На одном из допросов Кенет спросил Эйхмана, замечал ли он что-либо необычное в последние месяцы. Эйхман рассказал о нескольких подозрительных фактах, похожих на слежку, но только один случай был связан с нами. Остальные лишь свидетельствовали о неотвязном страхе, в котором он жил.
Подозрения Эйхмана вызвал рассказ соседки о людях, которые приехали откуда-то и собирались покупать участки для строительства завода вблизи его дома в Сан-Фернандо. Поскольку в округе не было ни водопровода, ни электролиний, то Эйхман не поверил в строительство завода и решил, что расспросы связаны с ним. Почему же он не скрылся? Наверное, после стольких лет напрасных страхов он не поверил конкретной опасности. Да и мыслимо ли по любому поводу срываться с места, менять документы, облик и работу.
На одном из допросов Кенет спросил, почему в ту памятную ночь Эйхман назвался Отто Хенингером?
– Так меня звали более четырех лет, – ответил Эйхман.
– Где же?
– В Германии, в Кельнбахе. До переезда в Аргентину я работал там в лесах.
– Как вы попали туда?
– Сразу после американского лагеря для военнопленных в Обердахштеттене.

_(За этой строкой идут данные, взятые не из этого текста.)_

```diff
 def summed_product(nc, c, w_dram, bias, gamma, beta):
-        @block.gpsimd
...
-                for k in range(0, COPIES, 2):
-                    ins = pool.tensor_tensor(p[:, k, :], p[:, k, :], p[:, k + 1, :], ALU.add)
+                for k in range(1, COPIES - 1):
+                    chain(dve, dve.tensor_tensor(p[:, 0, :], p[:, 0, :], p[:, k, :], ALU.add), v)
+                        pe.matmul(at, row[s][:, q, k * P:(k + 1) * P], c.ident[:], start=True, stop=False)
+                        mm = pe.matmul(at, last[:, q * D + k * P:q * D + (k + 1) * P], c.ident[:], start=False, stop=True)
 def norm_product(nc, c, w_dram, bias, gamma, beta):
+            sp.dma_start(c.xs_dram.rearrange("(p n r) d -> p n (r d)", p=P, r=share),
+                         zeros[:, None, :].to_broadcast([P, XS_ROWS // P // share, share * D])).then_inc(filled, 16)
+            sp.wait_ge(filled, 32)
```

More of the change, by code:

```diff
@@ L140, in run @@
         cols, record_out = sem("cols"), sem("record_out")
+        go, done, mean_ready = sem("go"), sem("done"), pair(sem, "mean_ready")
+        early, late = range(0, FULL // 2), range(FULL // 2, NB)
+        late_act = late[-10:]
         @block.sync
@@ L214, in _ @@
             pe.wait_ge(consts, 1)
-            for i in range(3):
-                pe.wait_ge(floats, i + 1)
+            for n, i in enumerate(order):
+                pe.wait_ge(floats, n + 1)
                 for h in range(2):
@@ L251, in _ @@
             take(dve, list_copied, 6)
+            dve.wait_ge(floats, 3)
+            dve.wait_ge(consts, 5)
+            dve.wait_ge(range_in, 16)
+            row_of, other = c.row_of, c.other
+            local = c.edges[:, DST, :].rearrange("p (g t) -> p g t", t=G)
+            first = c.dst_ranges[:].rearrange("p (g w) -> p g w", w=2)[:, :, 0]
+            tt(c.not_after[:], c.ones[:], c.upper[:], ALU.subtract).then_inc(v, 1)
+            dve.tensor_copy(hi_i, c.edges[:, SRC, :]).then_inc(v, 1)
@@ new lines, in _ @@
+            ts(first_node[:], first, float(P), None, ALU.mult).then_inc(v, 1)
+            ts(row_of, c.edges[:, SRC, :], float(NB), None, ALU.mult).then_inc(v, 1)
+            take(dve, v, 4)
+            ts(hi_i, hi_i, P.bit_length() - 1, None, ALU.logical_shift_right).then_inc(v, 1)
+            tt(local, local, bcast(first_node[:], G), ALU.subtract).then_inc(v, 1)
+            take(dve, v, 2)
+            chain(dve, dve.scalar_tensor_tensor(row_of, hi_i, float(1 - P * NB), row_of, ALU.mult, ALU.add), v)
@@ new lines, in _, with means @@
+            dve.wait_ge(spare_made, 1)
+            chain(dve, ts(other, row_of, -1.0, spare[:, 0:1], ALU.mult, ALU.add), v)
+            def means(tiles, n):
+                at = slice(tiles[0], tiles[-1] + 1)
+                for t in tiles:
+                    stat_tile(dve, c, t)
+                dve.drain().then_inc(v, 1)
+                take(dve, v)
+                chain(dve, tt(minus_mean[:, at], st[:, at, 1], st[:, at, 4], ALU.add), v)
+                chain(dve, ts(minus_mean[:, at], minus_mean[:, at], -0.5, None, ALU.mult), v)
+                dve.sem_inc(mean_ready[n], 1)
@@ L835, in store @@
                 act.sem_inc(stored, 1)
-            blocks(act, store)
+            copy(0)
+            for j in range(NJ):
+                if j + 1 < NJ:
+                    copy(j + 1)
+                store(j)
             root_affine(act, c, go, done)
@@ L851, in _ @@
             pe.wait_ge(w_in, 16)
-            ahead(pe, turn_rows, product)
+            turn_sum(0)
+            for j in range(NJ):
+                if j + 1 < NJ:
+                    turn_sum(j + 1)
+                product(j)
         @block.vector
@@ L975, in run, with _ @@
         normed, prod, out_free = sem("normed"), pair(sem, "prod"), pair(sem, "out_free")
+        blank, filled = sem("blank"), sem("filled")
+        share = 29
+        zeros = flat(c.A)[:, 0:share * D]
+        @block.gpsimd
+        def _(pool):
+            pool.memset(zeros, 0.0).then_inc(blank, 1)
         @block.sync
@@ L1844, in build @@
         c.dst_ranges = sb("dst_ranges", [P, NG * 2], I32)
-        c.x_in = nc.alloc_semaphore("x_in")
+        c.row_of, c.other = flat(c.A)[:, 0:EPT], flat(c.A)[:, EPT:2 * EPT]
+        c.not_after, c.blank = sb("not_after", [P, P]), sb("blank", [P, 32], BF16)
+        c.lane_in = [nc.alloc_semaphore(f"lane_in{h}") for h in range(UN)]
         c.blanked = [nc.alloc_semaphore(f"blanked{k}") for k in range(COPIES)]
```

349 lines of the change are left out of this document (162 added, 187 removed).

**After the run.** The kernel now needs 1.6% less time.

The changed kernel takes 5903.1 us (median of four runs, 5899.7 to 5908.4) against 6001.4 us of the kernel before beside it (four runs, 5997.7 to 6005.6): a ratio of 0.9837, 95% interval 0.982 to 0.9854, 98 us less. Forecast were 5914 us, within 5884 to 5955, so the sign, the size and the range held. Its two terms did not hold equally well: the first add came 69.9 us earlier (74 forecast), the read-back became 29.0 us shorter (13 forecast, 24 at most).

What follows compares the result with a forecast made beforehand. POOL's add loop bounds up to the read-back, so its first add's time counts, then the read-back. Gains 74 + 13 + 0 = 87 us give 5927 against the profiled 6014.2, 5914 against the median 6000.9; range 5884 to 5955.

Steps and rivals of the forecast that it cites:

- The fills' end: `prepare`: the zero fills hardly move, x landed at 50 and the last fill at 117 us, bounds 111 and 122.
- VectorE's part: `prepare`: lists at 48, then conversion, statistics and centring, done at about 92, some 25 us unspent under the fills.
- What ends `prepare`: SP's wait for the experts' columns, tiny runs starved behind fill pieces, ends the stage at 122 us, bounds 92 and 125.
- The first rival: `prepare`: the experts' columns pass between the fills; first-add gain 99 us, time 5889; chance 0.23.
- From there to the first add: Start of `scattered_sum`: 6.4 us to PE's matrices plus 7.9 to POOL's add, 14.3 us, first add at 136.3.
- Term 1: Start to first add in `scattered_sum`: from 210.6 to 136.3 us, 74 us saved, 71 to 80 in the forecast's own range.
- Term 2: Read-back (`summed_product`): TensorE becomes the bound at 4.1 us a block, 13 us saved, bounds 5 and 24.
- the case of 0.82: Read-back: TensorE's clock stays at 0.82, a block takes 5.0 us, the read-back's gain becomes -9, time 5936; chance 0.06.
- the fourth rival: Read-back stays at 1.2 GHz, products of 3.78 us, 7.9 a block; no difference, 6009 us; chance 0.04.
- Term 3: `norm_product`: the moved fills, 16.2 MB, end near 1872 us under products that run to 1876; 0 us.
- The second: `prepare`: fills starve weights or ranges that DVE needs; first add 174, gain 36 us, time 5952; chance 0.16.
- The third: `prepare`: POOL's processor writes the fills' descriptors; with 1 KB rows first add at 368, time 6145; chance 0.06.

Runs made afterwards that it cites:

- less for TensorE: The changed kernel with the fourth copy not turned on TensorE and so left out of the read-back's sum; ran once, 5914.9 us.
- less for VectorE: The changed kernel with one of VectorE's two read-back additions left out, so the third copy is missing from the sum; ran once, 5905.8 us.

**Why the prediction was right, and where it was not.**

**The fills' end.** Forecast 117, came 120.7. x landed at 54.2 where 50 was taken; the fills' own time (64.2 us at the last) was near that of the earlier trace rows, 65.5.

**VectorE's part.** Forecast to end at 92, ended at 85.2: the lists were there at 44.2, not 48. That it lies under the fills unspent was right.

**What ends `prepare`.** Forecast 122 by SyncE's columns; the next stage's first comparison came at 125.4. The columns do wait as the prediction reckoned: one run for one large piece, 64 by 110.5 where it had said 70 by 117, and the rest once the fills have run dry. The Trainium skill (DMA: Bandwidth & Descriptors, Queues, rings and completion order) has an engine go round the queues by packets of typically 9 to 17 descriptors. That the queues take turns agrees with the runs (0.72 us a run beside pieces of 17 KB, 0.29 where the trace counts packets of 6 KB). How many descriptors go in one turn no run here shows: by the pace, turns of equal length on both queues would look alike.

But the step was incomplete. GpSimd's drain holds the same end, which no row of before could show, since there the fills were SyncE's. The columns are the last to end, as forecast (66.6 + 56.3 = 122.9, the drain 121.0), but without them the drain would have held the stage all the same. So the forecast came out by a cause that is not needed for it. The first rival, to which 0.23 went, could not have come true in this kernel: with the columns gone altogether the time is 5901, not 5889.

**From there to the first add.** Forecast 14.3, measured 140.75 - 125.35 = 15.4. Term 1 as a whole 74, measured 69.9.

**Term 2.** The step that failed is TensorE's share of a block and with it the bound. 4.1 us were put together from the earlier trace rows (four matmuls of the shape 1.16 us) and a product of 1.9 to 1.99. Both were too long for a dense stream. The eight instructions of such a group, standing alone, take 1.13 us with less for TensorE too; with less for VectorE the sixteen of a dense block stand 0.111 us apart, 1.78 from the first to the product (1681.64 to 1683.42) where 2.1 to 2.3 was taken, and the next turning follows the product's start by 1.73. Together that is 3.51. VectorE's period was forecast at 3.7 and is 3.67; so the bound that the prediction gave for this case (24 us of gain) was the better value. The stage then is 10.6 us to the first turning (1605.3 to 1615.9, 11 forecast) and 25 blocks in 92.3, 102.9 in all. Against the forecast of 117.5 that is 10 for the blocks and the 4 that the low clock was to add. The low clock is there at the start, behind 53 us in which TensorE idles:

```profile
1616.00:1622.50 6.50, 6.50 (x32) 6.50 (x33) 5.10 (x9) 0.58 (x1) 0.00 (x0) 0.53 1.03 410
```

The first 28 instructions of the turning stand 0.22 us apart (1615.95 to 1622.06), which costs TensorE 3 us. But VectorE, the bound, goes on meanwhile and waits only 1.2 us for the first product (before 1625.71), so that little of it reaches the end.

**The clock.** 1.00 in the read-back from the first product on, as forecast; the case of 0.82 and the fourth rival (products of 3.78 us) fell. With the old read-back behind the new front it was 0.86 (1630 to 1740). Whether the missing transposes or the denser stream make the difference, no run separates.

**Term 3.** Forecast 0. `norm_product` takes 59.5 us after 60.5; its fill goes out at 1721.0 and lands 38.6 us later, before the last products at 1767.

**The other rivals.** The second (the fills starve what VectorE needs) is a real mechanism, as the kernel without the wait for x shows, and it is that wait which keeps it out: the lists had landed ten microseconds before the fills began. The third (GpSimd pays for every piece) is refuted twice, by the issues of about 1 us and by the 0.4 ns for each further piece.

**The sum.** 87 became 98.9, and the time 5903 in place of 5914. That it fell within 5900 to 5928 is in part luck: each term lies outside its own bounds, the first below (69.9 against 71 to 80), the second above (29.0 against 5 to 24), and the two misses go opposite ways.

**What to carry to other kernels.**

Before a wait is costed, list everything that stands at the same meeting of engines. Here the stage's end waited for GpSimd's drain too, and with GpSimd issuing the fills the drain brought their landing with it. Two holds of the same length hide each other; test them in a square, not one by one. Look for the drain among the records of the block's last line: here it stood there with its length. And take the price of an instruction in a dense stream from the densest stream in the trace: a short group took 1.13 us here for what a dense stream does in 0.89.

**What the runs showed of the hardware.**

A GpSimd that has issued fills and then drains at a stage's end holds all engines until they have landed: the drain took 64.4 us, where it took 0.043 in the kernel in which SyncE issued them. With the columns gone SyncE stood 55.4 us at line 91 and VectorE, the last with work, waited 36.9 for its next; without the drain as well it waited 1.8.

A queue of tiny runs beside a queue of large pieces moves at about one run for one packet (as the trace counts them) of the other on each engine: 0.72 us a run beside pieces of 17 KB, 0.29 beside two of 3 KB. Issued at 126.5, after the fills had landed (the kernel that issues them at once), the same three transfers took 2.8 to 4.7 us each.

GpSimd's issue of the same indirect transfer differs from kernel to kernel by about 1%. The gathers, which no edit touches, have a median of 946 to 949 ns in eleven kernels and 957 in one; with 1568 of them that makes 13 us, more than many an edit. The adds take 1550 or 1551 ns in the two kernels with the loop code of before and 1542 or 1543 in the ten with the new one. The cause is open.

– Американцы освободили вас?
– Нет, я сбежал.
– Они знали, кто вы?
– Нет.
– В лагере вы тоже выдавали себя за Отто Хенингера?
– Нет, там я был Отто Экманом.
– Странный выбор, ведь Экман похоже на Эйхман.
– Да, я намеренно выбрал это имя. Боялся, что меня могут узнать старые знакомые, и если они обратятся ко мне: «Эйхман», то для американцев это прозвучит, как «Экман».
– А что вы рассказали американцам о вашей службе в дни войны?
– Я сказал, что служил лейтенантом в двадцать второй кавалерийской дивизии СС.
– Вас, офицера СС, не допрашивали о прошлом?
– Я говорил, что служил в боевых войсках СС. Американцев же интересовали бывшие гестаповцы.
– Тогда зачем же вы признались, что работали в СС?
– Из-за татуировки под мышкой.
– Когда вы ее уничтожили?
– Я пытался избавиться от нее перед тем, как сбежать из лагеря. Остальные пленные помогали мне, но нам не удалось уничтожить татуировку полностью.
– Сколько времени вы находились в лагере?
– Около шести месяцев.
– Там еще были люди из вашего отдела?
– Да, мой адьютант Айниш.
– Вас взяли в плен вместе?
– Да.
– Где?
– Неподалеку от Ульма.
– И сразу отправили в Обердахштеттен?
– Нет, сначала мы попали в другой лагерь, но только на несколько недель. Там было плохо.
– Как зто понимать? Плохие условия? Теснота?
– Нет. Но американцы начали осматривать пленных – искали офицеров с татуировками.
– Но вы же признались, что вы офицер СС?
– В том лагере я выдавал себя за рядового из авиации.
– Под именем Экман?
– Нет, Адольф Карл Барт.
– Когда это было?
– В мае 1945-го.
– Чем вы занимались до плена?
– Тогда уже ничем. Перед самым концом войны я отвез жену и сына в Австрию, а сам вернулся туда, где находился Кальтенбруннер, глава управления государственной безопасности рейха. Это были дни полной анархии: никто не знал, что делать. Мы с адьютантом Яйнишем пошли в путь и скоро нас задержали американские солдаты.
– А когда вас задержали во второй раз?
– В конце июля или начале августа 1945 года.
– Тогда-то вы и назвали себя офицером СС Отто Экманом?
– Да.
– Почему вы решили бежать из Обердахштеттена?